Opioid free versus opioid sparing strategies for multimodal antinociception during laparoscopic colectomy: a randomised controlled trial

Abstract

Background: It remains unclear whether opioid-free anesthesia (OFA), when compared to opioid-sparing anesthesia (OSA), reduces postoperative opioid consumption while still providing adequate pain control. We thus tested the hypothesis that patients having an OFA strategy during laparoscopic colectomy would require less postoperative opioids when compared to an OSA strategy.

Methods: This single-center, prospective randomized controlled superiority trial, randomly allocated consecutive patients undergoing laparoscopic colectomy to receive either sevoflurane-dexmedetomidine anesthesia with a continuous infusion of lidocaine and ketamine (OFA group) or sevoflurane-sufentanil boluses anesthesia with a continuous infusion of lidocaine (OSA group). Both groups received multimodal antinociception with boluses of dexamethasone, lidocaine, and ketamine during anesthesia induction, as well as acetaminophen, ketoprofen, and nefopam before the end of the surgery. OFA patients also received a dose of magnesium sulfate during induction. The primary outcome was cumulative opioid consumption at 48 h after surgery, expressed in oral morphine equivalents (OME). Secondary exploratory outcomes were pain scores, opioid-related adverse events, and patient quality of life (WHODAS score).

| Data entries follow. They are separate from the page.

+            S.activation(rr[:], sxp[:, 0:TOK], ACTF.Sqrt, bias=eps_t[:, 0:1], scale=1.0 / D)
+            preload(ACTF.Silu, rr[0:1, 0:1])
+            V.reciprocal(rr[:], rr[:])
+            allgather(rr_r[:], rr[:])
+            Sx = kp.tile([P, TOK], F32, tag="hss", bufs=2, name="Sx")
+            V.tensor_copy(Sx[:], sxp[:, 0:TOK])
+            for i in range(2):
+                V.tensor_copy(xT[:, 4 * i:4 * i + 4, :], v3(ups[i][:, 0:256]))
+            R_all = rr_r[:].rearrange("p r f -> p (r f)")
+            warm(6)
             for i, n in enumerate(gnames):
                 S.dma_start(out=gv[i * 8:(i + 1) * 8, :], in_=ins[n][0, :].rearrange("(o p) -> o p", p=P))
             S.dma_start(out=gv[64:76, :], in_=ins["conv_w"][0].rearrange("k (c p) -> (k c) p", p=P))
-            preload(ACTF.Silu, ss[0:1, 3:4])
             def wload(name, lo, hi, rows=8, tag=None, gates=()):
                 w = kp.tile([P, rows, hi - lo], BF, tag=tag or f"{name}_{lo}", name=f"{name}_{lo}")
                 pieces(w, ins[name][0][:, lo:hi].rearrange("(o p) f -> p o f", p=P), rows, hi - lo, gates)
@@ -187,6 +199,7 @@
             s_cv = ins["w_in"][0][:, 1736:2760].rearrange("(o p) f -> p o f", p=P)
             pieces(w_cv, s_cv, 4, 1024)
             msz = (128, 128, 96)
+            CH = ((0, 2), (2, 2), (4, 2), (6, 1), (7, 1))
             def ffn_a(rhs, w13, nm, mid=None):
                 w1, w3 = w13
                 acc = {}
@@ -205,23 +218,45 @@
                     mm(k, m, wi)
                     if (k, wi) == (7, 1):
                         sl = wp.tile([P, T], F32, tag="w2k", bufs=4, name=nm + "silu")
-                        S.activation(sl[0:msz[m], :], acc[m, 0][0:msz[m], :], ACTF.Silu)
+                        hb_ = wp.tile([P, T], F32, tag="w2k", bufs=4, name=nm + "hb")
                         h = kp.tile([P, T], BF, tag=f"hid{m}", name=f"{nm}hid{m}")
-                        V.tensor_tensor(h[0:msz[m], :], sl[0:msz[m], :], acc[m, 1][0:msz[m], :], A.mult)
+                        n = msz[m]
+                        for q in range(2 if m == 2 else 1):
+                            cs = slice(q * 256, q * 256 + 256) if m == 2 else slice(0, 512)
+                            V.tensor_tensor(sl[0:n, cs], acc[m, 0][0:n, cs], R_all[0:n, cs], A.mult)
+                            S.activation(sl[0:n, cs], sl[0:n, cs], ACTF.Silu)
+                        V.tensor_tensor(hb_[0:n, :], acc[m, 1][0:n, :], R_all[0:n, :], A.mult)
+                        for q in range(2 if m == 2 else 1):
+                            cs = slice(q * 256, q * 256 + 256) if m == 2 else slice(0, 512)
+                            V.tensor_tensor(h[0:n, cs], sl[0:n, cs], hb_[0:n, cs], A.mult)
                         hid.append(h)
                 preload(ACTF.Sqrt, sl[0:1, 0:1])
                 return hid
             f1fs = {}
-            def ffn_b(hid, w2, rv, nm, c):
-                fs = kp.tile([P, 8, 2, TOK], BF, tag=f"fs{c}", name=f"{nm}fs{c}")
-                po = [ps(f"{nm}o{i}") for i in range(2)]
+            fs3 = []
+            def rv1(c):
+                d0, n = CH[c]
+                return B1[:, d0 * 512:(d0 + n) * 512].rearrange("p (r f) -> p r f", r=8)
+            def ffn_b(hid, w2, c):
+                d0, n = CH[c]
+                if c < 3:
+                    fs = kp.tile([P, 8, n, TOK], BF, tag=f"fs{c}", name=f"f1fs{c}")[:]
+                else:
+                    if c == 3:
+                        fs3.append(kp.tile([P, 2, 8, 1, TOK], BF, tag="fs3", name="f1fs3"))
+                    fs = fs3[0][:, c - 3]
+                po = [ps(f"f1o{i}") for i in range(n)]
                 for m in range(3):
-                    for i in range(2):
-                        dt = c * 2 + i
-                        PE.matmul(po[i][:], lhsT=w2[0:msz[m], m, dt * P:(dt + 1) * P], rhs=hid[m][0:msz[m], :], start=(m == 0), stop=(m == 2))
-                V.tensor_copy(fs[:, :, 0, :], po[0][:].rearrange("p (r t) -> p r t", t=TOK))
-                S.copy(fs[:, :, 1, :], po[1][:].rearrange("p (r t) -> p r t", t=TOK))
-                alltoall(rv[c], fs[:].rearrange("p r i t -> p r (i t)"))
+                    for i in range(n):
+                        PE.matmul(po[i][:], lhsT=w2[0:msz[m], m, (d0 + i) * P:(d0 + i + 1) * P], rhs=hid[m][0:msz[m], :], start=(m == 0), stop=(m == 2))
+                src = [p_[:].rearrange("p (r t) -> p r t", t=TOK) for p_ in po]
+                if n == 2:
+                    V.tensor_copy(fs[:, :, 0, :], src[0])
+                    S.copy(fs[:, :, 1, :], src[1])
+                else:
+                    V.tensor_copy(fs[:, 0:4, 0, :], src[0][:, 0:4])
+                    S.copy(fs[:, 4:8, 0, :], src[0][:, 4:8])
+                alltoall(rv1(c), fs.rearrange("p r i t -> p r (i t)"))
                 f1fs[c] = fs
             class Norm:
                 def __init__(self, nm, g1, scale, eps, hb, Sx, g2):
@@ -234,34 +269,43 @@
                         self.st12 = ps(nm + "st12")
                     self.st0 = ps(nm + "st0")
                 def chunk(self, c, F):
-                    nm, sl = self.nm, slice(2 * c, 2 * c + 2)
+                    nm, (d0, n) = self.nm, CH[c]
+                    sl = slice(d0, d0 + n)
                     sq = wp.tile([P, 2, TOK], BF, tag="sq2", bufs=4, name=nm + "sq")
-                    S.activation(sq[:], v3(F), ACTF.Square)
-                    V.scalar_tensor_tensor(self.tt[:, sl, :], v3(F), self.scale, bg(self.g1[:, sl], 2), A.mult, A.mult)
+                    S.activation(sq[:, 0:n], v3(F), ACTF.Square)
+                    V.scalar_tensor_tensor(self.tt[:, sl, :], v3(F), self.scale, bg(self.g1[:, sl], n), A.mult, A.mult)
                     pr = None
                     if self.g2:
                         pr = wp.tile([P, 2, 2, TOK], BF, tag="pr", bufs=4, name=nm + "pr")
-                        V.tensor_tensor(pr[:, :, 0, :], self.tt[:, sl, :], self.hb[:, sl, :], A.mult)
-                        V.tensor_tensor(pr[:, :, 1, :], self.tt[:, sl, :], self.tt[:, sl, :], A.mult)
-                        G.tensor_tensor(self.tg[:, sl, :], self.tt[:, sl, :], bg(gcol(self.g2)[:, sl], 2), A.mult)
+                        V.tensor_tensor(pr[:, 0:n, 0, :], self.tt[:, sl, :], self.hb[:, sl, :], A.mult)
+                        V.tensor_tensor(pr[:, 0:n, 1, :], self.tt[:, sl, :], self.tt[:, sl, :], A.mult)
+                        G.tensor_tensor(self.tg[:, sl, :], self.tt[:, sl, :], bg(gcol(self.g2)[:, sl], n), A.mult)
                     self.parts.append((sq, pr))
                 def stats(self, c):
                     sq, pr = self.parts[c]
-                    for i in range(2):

Results: Of the 160 randomized patients, 155 were included in a modified intention-to-treat analysis. Median [Q1-Q3] OME consumption at 48 h after surgery did not differ between groups (9 [0-30] mg for OFA vs. 14 [0-30] mg for OSA; p = 0.861). Key secondary outcomes were not different between groups except a three time higher incidence of bradycardia in the OFA group.

Conclusions: In patients undergoing laparoscopic colectomy with a multimodal antinociception protocol, OFA, when compared to OSA, did not decrease postoperative opioid consumption.

Clinical trial registry and number: NCT05031234.

Keywords: Dexmedetomidine; ERAS; Hypoxemia; Nausea; Nociception; Pain; Sufentanil; Vomiting.